Accende la radio per sentire il bollettino radio e si sente la voce di
Mussolini che comunica come nel giro di ventiquattr’ore
il partito fascista assumerà il controllo e statalizzerà tutte le
fabbriche e le banche del paese, pena la fucilazione per chi si ribella.

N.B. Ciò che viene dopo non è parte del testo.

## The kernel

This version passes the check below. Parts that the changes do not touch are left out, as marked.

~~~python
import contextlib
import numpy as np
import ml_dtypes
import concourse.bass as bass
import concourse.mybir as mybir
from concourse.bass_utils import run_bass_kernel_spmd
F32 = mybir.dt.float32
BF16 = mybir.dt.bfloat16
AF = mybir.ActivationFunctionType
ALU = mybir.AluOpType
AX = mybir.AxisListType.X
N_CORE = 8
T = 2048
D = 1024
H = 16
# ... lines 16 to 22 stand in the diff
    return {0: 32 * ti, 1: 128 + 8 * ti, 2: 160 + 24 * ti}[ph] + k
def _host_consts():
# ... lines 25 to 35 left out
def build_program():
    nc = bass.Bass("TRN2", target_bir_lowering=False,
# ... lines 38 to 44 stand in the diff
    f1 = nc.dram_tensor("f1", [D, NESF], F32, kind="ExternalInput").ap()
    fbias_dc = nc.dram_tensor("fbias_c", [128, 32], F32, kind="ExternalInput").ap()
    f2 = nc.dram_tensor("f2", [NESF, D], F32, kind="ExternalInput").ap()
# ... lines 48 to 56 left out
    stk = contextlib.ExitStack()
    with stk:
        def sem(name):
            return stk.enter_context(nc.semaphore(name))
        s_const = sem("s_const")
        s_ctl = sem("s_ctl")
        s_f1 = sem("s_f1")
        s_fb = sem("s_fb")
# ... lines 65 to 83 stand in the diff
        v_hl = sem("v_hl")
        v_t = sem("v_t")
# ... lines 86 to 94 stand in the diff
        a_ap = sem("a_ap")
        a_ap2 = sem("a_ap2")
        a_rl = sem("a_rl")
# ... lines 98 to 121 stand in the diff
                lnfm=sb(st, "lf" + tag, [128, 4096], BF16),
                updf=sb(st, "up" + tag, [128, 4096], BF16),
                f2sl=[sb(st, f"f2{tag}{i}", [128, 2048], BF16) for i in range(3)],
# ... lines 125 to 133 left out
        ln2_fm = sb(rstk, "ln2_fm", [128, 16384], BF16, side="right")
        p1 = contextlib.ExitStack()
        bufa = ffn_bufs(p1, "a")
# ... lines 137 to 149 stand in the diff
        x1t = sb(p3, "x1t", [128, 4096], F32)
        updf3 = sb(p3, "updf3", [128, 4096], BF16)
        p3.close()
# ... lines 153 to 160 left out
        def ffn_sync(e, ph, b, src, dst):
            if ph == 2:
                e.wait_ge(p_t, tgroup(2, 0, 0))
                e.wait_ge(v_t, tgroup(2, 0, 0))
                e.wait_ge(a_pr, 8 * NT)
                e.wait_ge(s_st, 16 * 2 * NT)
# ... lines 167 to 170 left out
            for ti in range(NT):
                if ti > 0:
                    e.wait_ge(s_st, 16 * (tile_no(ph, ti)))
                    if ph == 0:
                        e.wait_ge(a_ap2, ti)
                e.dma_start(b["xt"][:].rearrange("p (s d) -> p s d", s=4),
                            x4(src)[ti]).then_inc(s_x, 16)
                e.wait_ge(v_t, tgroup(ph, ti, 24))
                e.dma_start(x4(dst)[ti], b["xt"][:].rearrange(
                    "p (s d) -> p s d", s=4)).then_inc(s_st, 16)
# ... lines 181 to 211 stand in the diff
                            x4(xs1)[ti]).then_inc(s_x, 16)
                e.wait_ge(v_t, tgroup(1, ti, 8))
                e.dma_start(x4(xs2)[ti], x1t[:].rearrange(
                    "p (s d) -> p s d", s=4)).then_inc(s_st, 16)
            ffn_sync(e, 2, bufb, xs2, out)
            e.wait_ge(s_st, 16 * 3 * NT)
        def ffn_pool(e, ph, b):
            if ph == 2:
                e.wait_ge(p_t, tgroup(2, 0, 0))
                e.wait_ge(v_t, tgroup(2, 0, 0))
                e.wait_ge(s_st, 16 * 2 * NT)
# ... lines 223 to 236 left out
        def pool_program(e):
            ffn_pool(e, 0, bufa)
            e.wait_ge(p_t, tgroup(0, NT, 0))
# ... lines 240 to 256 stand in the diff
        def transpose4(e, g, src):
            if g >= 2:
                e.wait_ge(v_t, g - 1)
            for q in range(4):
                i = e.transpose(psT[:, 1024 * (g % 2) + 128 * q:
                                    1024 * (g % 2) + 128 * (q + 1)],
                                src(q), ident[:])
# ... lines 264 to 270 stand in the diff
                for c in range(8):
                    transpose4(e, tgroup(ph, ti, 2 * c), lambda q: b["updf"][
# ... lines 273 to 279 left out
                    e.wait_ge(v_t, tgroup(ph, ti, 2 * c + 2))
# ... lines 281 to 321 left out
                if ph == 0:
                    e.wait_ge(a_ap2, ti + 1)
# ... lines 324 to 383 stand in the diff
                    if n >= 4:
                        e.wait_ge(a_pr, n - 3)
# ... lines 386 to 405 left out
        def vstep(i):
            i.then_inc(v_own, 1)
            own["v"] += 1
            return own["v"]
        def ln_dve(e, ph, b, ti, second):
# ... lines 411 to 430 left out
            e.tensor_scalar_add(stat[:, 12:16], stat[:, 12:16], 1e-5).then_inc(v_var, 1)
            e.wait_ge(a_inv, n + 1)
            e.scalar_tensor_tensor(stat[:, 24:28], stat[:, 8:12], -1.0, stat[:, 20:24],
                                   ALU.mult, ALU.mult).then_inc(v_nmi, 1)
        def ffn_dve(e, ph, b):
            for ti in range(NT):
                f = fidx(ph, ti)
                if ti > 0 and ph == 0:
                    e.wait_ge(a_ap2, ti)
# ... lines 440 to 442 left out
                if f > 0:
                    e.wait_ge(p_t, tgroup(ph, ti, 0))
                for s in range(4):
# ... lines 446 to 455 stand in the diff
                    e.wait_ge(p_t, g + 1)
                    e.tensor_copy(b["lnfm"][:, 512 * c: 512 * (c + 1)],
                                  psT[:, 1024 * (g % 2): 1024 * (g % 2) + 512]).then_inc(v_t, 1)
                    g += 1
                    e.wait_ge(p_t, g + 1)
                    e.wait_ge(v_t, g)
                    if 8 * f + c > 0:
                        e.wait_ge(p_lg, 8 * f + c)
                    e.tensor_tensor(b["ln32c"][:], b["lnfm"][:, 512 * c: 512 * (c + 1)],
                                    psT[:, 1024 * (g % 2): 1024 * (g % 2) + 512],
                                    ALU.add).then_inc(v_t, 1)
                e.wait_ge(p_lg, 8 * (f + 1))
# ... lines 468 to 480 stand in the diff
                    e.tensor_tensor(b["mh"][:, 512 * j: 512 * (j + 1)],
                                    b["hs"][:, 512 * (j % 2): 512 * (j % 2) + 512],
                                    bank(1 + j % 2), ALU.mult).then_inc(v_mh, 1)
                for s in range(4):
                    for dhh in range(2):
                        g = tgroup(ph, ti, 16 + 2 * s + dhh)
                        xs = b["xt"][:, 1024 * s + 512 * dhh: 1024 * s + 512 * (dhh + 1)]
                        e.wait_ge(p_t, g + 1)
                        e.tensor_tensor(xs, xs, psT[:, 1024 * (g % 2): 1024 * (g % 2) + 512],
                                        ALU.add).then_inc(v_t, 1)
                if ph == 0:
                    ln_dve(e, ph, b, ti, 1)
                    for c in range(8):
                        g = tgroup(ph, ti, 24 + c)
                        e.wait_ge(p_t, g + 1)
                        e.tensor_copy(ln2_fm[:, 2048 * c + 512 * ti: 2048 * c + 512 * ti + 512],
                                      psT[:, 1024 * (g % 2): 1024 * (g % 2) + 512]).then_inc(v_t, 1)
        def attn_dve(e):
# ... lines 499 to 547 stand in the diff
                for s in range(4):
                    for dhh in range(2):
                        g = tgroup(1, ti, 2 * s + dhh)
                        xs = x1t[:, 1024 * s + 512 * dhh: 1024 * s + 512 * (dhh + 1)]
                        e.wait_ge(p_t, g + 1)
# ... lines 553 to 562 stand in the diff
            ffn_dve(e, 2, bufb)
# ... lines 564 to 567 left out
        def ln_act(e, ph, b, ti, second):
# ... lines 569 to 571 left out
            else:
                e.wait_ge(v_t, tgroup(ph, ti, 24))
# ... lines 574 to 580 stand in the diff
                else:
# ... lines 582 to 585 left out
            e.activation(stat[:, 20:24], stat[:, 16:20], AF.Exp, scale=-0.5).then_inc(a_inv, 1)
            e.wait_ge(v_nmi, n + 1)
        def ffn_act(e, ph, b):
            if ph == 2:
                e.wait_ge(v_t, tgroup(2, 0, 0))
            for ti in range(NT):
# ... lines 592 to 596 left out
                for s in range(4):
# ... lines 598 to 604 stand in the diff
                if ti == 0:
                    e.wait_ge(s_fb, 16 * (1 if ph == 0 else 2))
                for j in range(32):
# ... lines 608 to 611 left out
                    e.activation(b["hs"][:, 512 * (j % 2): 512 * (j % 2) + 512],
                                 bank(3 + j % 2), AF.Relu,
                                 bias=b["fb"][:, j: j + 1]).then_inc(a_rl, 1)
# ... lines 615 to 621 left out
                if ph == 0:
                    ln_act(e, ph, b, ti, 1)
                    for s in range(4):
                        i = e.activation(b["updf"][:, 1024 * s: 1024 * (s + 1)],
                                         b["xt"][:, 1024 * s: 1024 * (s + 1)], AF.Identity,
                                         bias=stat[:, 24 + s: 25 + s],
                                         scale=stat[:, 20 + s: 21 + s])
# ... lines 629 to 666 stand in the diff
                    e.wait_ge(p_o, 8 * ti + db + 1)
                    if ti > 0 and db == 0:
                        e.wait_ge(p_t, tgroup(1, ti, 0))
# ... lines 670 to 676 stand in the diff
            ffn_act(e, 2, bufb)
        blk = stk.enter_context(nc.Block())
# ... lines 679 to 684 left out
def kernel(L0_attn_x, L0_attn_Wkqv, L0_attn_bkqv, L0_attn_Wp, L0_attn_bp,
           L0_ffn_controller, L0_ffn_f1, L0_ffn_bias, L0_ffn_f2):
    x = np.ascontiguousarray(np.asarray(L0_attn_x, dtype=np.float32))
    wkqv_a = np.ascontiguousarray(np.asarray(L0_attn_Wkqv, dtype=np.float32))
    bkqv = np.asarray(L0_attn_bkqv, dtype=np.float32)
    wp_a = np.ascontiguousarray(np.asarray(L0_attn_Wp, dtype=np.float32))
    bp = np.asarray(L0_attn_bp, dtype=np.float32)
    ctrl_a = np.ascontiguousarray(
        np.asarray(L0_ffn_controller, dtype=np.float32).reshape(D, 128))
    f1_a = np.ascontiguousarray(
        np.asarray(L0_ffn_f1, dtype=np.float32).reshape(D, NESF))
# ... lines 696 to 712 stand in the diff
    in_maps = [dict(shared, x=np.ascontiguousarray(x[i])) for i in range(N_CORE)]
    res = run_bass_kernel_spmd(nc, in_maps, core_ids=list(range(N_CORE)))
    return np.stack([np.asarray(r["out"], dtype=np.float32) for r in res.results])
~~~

Gli invitati restano come congelati. “Ma non è possibile, è la rovina
del paese, siamo rovinati!” grida uno. Un altro lo rampogna: “Osate
discutere le decisioni del Duce? Che camicia nera siete?”. Il primo si
allontana intimidito. E un terzo: “Ah, se Mussolini si mette contro gli
industriali s’è ripulito!” A quel punto D’Enza, dopo averli insultati un
po’ chiamandoli “papponi” e gridando loro che “è finita la pacchia!”,
scoppia a ridere con cattiveria e rivela che era stato tutto uno
scherzo, la voce di Mussolini era stata falsificata così, tanto per
ridere. Tutti gli invitati si sentono sollevati ma dall’altra stanza
arriva il rumore di uno sparo. L’industriale che si era allontanato si è
ucciso. Gli invitati sono scossi, un paio di loro lasciano la festa
indignati, ma D’Enza cerca di minimizzare l’accaduto: “Si vede che avrà
avuto i suoi problemi, era fragile, poverino. Non ci pensiamo, non
facciamo un dramma, via i musi lunghi, arrivano gli spaghetti,
mangiamoci quelli” così gli altri restano a mangiare, col morto ancora
caldo nella stanza accanto.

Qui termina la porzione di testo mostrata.